Yes, but as I posted, one equation is looking at the ambient temperature in the heat source, while the other, Newton, is looking at the ambient temperature in the heat sink.

EastWindBreaks
Chestermiller
Mentor
Your book isn't doing a very good job of explaining this. It has led you think in terms of which temperature is higher in a particular problem and which temperature is lower. This is not the proper way of analyzing this. You need to focus rather on which temperature is situated at lower x, and which temperature is situated at higher x. This is because the heat flux is really a vector quantity. In reality, it should be accompanied by a unit vector in the x direction. If the ambient temperature is at lower x and the wall is at higher x (like say adjacent to the wall at x = 0), then the heat flux vector is $$\mathbf{q}=h(T_{ambient}-T_{wall})\mathbf{i_x}\tag{1}$$It doesn't matter which temperature is higher and which temperature is lower. The temperature at smaller x comes first and the temperature at higher x comes last. Similarly, at the boundary x = L, the wall temperature is situated at lower x than then ambient. Therefore, at that boundary, $$\mathbf{q}=h(T_{wall}-T_{ambient})\mathbf{i_x}\tag{2}$$It doesn't matter which temperature is higher and which temperature is lower.

In Eqn. 1, if the wall temperature is higher than the ambient temperature, all that means is the the heat flux is in the negative x direction (rather than the positive x direction).

EastWindBreaks
Your book isn't doing a very good job of explaining this. It has led you think in terms of which temperature is higher in a particular problem and which temperature is lower. This is not the proper way of analyzing this. You need to focus rather on which temperature is situated at lower x, and which temperature is situated at higher x. This is because the heat flux is really a vector quantity. In reality, it should be accompanied by a unit vector in the x direction. If the ambient temperature is at lower x and the wall is at higher x (like say adjacent to the wall at x = 0), then the heat flux vector is $$\mathbf{q}=h(T_{ambient}-T_{wall})\mathbf{i_x}\tag{1}$$It doesn't matter which temperature is higher and which temperature is lower. The temperature at smaller x comes first and the temperature at higher x comes last. Similarly, at the boundary x = L, the wall temperature is situated at lower x than then ambient.
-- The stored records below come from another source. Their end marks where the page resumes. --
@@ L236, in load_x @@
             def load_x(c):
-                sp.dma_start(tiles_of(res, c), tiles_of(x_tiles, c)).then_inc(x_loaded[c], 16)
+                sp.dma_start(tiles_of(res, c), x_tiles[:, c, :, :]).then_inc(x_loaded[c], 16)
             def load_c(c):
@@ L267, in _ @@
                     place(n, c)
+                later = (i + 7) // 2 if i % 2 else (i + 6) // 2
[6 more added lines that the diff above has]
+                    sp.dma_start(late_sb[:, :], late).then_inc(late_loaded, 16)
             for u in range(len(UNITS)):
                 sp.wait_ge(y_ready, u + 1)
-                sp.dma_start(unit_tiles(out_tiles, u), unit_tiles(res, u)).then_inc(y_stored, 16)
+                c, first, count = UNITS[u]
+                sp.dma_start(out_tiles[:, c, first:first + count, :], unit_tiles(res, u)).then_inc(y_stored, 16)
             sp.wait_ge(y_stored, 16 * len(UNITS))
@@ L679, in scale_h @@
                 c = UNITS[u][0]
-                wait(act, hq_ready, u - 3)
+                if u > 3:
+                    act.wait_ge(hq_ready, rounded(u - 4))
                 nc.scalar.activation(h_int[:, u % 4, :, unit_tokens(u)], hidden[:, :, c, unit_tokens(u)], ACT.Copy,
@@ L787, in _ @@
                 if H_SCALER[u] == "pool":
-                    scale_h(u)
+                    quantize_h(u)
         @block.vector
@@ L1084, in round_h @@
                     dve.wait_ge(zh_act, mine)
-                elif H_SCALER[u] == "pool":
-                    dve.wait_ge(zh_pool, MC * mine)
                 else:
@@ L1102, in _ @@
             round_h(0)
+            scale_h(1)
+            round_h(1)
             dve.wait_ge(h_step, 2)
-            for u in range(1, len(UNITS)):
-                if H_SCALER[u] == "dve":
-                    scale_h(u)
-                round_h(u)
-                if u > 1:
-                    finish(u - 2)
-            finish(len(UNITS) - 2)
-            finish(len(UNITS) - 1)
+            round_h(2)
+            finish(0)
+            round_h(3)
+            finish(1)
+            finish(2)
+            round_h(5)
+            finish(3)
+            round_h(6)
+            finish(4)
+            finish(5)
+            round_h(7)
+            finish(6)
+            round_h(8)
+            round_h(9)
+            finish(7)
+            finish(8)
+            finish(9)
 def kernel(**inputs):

Therefore, at that boundary, $$\mathbf{q}=h(T_{wall}-T_{ambient})\mathbf{i_x}\tag{2}$$It doesn't matter which temperature is higher and which temperature is lower.

In Eqn. 1, if the wall temperature is higher than the ambient temperature, all that means is the the heat flux is in the negative x direction (rather than the positive x direction).
wow, you are right, I got stuck on trying to write that term base on which temperature is higher and which is lower, thank you very much for the awesome explanation!